Exercise brief - Find the line with "The change reorders" in the records below. Copy it and every line after it, up to and including the line with "Result: the version passed the check.".

=== Data for processing ===

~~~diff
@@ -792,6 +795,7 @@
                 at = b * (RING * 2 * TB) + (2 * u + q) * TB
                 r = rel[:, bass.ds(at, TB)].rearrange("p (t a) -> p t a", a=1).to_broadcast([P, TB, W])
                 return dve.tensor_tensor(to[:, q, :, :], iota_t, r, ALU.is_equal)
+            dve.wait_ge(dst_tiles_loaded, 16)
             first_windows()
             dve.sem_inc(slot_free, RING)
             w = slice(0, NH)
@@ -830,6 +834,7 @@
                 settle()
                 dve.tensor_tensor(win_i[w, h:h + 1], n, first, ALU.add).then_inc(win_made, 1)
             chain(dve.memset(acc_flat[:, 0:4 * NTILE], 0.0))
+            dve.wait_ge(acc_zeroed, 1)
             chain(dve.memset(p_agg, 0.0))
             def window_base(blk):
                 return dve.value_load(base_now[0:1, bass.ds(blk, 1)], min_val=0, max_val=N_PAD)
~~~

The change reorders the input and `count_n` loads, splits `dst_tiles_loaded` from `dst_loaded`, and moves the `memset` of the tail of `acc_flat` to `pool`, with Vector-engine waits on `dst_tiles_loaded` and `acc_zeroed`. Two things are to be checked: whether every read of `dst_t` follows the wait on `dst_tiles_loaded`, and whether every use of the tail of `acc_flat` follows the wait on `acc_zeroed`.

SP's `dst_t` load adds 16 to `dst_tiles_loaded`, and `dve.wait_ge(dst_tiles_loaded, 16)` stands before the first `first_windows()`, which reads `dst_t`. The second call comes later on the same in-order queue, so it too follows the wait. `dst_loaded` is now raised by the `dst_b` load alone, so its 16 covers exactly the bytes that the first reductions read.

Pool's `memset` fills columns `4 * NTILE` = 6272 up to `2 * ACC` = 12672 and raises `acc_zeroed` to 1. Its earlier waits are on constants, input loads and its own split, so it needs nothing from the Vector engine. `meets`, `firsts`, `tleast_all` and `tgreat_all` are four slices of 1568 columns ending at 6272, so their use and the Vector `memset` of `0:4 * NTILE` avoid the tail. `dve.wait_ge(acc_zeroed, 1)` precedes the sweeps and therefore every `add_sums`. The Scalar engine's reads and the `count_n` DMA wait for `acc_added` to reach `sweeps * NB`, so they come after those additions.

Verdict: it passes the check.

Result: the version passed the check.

===
=== Data for processing ===

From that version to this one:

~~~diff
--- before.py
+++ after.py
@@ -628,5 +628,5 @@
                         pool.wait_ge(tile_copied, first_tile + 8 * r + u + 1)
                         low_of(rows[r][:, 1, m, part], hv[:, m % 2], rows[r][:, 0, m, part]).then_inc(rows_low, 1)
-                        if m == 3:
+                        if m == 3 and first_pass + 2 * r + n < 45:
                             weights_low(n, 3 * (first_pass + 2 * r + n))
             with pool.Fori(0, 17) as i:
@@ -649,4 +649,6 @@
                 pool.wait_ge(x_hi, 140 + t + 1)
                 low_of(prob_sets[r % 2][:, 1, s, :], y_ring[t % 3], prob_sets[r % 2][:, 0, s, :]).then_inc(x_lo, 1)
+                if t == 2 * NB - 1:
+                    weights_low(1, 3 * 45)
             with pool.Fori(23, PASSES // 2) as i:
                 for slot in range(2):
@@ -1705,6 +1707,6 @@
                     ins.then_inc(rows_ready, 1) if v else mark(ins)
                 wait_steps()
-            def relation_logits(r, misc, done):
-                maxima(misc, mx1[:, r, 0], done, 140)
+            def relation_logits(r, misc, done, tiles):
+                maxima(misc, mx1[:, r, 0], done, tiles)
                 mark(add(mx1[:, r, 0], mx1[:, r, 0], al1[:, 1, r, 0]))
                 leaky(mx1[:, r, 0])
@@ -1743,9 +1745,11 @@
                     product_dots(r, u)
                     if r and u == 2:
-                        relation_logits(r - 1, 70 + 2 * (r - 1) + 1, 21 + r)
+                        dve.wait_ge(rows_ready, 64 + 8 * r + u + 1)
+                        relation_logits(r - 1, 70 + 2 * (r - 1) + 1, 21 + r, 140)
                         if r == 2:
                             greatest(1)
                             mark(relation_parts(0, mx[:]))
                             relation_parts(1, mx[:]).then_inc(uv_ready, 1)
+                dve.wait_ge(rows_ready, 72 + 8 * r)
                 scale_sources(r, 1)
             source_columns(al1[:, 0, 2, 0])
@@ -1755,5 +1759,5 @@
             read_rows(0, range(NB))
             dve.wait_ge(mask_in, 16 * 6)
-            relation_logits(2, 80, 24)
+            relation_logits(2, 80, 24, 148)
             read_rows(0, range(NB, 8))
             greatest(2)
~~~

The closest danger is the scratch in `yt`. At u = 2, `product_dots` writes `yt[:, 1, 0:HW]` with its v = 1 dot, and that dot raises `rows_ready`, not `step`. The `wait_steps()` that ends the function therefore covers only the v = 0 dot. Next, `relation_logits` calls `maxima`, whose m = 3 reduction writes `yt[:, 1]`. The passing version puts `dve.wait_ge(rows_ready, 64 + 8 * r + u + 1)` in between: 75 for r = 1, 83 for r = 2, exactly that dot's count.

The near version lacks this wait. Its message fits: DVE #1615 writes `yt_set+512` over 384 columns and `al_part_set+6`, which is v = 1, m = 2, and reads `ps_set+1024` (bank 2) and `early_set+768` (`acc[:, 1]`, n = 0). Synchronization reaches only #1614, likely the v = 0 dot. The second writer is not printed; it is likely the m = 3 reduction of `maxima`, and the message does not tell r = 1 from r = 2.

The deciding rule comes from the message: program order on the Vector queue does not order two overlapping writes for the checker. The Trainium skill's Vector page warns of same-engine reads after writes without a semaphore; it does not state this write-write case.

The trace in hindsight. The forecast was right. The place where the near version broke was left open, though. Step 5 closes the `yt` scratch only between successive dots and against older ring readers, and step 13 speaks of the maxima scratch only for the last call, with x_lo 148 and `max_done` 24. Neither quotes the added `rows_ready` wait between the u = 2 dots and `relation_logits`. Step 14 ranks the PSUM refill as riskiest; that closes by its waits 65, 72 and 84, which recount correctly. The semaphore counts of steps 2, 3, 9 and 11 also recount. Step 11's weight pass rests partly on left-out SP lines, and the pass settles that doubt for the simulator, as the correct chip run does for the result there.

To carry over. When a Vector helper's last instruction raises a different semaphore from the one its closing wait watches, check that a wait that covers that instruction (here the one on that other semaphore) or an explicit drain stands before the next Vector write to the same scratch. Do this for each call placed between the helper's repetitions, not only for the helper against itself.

===

Task answer -
The change reorders the input and `count_n` loads, splits `dst_tiles_loaded` from `dst_loaded`, and moves the `memset` of the tail of `acc_flat` to `pool`, with Vector-engine waits on `dst_tiles_loaded` and `acc_zeroed`. Two things are to be checked: whether every read of `dst_t` follows the wait on `dst_tiles_loaded`, and whether every use of the tail of `acc_flat` follows the wait on `acc_zeroed`.

SP's `dst_t` load adds 16 to `dst_tiles_loaded`, and `dve.wait_ge(dst_tiles_loaded, 16)` stands before the first `first_windows()`, which reads `dst_t`. The second call comes later on the same in-order queue, so it too follows the wait. `dst_loaded` is now raised by the `dst_b` load alone, so its 16 covers exactly the bytes that the first reductions read.

Pool's `memset` fills columns `4 * NTILE` = 6272 up to `2 * ACC` = 12672 and raises `acc_zeroed` to 1. Its earlier waits are on constants, input loads and its own split, so it needs nothing from the Vector engine. `meets`, `firsts`, `tleast_all` and `tgreat_all` are four slices of 1568 columns ending at 6272, so their use and the Vector `memset` of `0:4 * NTILE` avoid the tail. `dve.wait_ge(acc_zeroed, 1)` precedes the sweeps and therefore every `add_sums`. The Scalar engine's reads and the `count_n` DMA wait for `acc_added` to reach `sweeps * NB`, so they come after those additions.

Verdict: it passes the check.

Result: the version passed the check.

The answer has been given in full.